Ginika nods. There are dark circles under her eyes; she can’t look me in the eye. I’m sure she’s about to cry as soon as I close the door.

It’s late. It’s dark. It’s cold. The bus stop is a walk away. She has no buggy. I long to have a bath and go to bed, hide my head from the scene I’ve just lived. Cringe in private. If anyone had seen me – Gabriel, Sharon, anyone – they would have told me I was fighting a losing battle, nothing at all to do with Ginika’s abilities and everything to do with my own lack thereof. But I can’t close the door on them. I grab my keys and tell her I’m driving her home.

‘Can you drive with that thing?’ She looks at my cast.

‘I’ve found a way to do everything with this thing,’ I say with an irritated grimace. ‘Except cycling. I miss cycling.’

I drive Ginika home to North Circular Road. It takes twenty minutes in light traffic at the late hour. Ginika would have had to get two buses, and be home after 11 p.m. Suddenly my plan of slotting other people in at a time to suit me seems less angelic and more selfish. I’m embarrassed that I’ve asked this trek of her. Though we all have to take responsibility for our own lives, I’m not sure I can allow a sixteen-year-old extremely ill young mother to make these decisions for herself.

I stop at a terraced house, minutes from Phoenix Park, minutes from Phibsboro village. It’s a period-style house but it lost its glory a long time ago. It’s dirty and damp-looking, the garden has an abandoned look, with grass rising so high the building seems derelict. A group of boys hang around the entrance steps.

‘How many people live in there?’

‘Don’t know. There’s four studio rooms and three single rooms. The council sorted it for me. Mine’s the basement flat.’

I look to where the steps lead to darkness.

‘Nice neighbours?’ I ask hopefully.

She snorts.

‘Are your family close by?’

‘No and it wouldn’t matter if they were. I told you: we’ve hardly spoken since the day I told them I was pregnant.’

I had been watching her in the rear-view mirror but now I turn around.

‘They do know that you’re ill, don’t they?’

‘Yes. They said that I made my bed and now I have to lie in it.

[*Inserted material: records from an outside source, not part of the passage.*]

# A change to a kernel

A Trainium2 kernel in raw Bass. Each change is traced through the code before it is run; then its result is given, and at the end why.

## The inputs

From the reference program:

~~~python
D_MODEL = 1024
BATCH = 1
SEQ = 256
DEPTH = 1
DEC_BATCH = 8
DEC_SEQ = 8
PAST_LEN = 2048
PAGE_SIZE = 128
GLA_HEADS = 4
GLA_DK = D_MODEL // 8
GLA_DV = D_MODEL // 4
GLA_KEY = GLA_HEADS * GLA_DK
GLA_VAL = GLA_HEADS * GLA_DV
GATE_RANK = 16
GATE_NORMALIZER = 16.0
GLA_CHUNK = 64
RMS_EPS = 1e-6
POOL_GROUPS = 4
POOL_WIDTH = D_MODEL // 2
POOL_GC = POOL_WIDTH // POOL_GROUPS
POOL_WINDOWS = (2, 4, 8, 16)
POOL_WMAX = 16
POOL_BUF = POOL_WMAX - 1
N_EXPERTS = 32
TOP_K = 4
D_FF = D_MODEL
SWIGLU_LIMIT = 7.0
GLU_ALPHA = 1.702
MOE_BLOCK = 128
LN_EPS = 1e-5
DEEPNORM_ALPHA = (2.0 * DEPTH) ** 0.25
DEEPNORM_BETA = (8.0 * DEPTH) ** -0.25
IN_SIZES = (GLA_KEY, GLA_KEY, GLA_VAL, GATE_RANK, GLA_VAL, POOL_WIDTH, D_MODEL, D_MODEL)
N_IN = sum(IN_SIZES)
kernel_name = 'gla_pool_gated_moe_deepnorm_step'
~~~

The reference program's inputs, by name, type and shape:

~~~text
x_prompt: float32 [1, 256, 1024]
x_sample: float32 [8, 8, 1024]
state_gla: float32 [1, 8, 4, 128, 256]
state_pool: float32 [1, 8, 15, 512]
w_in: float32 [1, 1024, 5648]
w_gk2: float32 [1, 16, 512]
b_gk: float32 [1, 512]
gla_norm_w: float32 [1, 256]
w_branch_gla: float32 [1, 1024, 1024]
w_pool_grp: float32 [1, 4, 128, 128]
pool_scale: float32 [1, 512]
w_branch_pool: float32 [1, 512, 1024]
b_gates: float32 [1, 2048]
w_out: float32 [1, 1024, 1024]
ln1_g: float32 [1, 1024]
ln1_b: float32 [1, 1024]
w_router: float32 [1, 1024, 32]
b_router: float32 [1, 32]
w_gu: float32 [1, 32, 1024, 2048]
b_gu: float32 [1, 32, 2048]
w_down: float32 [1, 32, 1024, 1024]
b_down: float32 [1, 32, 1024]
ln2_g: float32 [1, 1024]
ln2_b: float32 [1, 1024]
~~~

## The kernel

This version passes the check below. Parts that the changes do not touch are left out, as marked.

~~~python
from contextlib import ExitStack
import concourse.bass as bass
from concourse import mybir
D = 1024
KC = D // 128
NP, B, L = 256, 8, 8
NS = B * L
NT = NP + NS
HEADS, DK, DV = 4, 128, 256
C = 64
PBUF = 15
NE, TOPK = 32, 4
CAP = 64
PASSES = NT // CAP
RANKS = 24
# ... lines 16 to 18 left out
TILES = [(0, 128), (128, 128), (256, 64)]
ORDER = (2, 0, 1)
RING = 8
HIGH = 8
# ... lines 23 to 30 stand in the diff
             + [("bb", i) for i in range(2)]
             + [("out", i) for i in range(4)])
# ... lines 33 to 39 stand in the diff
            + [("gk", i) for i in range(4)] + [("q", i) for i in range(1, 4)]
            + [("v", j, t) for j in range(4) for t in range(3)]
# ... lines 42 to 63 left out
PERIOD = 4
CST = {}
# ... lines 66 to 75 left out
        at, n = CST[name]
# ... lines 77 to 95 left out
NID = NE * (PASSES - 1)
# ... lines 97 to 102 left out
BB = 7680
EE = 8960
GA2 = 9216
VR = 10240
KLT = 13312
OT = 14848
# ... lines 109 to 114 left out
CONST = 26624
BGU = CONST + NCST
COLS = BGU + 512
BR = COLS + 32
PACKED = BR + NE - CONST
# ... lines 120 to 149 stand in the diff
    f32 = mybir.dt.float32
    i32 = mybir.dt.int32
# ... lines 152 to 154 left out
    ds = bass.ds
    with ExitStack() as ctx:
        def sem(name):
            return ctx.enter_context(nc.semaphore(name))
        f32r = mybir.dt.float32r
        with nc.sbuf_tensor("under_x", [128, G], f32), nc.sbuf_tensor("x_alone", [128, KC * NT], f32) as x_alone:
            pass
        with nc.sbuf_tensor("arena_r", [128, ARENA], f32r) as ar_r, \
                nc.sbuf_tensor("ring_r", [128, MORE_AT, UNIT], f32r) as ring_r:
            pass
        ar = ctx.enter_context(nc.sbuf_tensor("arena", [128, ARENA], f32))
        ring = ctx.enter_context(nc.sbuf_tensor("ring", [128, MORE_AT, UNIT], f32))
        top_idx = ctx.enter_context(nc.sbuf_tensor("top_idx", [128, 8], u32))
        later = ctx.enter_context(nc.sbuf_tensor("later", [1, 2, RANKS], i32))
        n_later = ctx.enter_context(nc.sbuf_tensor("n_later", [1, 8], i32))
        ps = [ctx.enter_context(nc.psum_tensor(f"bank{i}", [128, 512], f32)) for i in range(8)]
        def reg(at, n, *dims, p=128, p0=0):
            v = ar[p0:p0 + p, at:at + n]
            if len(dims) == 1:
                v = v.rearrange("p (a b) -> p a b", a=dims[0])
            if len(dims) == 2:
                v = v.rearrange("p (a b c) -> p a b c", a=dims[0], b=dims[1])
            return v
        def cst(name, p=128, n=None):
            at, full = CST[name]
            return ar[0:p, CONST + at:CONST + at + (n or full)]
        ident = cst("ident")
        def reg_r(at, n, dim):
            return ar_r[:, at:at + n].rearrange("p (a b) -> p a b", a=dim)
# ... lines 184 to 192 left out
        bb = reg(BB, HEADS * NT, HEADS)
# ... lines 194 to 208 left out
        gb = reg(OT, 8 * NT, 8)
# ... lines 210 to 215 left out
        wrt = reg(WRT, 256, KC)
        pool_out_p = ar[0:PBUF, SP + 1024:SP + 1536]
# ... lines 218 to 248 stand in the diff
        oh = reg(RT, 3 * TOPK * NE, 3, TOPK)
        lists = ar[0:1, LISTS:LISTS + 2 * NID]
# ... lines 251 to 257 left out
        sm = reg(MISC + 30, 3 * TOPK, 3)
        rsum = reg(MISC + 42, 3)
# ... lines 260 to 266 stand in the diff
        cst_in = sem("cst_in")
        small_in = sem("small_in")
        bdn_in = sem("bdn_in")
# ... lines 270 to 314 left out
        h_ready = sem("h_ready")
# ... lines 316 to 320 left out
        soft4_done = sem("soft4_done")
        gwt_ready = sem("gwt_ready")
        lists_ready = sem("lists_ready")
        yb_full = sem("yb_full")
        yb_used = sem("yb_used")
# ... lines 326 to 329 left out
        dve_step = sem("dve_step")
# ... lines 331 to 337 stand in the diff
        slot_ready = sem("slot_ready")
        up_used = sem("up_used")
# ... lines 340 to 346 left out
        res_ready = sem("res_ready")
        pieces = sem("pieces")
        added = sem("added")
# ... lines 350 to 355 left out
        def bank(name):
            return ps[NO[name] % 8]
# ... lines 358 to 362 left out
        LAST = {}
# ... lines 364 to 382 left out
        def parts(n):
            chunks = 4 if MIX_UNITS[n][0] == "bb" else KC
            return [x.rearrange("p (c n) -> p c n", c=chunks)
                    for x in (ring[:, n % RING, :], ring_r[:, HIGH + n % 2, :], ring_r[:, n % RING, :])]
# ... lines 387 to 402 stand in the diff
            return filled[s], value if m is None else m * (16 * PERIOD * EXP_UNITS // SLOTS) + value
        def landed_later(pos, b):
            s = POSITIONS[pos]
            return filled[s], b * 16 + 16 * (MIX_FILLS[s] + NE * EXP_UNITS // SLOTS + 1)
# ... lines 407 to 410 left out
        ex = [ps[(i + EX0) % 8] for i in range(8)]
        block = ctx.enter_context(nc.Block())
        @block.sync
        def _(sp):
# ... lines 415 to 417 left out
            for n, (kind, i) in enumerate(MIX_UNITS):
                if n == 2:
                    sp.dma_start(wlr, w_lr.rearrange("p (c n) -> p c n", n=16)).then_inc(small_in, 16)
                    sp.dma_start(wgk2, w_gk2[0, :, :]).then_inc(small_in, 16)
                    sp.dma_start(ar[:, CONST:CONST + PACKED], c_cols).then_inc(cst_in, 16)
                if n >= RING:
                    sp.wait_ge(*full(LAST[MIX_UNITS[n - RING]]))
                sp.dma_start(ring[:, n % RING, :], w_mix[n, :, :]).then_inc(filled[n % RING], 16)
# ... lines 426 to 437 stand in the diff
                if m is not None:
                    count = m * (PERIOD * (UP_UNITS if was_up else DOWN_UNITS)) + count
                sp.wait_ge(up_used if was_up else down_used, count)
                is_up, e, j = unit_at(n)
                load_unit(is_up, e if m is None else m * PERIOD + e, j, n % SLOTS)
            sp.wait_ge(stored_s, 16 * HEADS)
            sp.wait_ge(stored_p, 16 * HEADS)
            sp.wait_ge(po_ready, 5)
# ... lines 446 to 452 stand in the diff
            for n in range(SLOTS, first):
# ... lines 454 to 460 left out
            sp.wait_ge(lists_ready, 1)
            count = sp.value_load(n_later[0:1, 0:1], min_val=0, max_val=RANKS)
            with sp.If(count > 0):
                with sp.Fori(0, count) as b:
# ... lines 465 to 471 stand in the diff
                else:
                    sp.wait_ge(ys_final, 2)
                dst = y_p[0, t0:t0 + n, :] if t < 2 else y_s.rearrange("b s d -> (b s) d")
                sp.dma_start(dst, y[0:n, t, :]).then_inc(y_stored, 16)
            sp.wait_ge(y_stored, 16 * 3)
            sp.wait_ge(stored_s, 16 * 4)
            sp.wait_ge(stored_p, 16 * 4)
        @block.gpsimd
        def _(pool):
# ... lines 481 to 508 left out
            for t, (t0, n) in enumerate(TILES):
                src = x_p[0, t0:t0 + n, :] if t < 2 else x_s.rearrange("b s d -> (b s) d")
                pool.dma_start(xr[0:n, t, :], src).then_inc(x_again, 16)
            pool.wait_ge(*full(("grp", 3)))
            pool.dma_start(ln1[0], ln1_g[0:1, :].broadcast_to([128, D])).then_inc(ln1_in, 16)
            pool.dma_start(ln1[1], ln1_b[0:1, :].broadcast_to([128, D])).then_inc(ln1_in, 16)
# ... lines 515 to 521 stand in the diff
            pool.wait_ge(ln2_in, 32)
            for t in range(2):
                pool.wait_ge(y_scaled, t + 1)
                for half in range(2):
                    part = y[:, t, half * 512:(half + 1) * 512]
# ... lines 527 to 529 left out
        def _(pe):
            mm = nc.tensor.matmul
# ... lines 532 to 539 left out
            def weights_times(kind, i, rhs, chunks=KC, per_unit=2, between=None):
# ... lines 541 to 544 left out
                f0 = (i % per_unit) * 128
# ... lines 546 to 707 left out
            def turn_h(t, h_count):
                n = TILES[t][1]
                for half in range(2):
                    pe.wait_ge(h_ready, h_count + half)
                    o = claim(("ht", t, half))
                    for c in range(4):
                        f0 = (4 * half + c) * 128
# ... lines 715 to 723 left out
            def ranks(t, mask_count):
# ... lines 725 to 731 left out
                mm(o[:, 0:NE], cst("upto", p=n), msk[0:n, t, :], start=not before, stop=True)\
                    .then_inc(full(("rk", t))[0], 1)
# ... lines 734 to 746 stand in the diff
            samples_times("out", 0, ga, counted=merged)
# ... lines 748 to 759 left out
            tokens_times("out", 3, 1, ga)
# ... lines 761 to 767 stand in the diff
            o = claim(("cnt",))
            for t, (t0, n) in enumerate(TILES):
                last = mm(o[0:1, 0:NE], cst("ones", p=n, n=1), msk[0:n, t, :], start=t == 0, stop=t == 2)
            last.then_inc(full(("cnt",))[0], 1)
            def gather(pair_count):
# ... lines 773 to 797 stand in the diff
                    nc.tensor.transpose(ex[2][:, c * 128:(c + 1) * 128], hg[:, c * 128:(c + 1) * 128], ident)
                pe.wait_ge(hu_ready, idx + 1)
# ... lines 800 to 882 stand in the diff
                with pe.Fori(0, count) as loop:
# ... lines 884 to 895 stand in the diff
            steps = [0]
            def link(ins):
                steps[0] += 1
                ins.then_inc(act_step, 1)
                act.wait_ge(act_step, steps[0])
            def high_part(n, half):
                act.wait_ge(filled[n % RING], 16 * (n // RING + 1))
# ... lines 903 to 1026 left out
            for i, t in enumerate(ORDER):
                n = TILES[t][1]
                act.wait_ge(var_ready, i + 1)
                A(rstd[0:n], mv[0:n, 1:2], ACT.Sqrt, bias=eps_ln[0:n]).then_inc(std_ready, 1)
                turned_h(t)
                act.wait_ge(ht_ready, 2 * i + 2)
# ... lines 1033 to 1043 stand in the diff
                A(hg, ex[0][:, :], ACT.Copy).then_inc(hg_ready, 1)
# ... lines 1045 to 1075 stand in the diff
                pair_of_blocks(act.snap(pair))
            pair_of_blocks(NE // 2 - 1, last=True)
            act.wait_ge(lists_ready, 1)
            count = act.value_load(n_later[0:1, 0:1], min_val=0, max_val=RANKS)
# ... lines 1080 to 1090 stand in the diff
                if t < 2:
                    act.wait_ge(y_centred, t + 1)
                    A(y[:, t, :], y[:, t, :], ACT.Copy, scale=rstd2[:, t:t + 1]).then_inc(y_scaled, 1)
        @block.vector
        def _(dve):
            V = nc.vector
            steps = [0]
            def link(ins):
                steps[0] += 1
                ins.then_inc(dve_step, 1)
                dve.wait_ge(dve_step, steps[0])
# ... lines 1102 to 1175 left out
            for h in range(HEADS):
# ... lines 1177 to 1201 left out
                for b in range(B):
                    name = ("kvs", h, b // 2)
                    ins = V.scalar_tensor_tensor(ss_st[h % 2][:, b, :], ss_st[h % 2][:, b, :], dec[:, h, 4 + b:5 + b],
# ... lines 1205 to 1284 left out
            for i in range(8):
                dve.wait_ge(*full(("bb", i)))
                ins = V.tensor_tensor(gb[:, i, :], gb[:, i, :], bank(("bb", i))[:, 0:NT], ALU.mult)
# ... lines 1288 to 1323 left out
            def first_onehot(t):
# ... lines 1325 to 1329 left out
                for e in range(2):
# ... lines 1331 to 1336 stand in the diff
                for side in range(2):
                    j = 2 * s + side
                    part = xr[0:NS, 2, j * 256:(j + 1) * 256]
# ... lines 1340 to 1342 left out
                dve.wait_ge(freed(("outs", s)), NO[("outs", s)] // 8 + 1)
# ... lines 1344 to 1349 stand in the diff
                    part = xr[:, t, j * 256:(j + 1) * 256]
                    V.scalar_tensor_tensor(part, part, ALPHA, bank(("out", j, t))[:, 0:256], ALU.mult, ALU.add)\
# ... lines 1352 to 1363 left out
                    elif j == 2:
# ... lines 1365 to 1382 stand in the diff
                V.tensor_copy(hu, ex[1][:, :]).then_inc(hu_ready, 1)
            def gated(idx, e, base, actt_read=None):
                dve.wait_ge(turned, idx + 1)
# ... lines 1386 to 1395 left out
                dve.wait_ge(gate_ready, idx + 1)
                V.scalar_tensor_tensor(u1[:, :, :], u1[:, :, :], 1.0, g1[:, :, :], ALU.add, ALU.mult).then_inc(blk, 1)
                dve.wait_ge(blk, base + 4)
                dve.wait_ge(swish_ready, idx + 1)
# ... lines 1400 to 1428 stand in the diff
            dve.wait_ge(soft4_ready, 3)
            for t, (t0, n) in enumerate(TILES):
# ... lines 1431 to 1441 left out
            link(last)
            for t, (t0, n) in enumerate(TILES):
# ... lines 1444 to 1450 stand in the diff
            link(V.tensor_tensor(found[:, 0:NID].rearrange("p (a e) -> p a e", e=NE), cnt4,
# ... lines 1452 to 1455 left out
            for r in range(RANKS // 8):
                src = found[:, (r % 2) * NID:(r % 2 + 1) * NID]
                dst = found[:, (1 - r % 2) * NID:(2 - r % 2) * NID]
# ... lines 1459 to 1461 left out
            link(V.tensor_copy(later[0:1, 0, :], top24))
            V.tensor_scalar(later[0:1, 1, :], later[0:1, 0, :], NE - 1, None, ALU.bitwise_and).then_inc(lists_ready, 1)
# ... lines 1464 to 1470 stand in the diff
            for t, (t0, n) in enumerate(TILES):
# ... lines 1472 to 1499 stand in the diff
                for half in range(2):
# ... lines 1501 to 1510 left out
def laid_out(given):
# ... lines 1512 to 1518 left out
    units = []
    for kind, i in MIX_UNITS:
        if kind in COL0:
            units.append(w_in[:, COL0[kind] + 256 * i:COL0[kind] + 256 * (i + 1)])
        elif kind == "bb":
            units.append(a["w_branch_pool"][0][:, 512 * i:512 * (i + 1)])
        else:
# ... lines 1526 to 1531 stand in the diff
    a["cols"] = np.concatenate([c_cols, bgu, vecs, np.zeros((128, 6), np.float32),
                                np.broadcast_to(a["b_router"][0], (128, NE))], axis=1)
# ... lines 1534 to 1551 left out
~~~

My ma said it was punishment for having a baby.’

‘Ginika,’ I say, utterly disgusted.

‘I dropped out of school. Hung out with the wrong people. Got pregnant, got cancer. They think it’s God’s way of punishing me. You know Ginika means “What can be greater than God?”’ She rolls her eyes. ‘My parents are very religious. They moved here twenty years ago to give me opportunities and they say I wasted them. I’m better off without them.’ She opens the car door, struggles to pull herself out with the bag and the baby, and as I sit there, stunned, it occurs to me that I should have helped her, but she moves faster than I’m able to with my cast.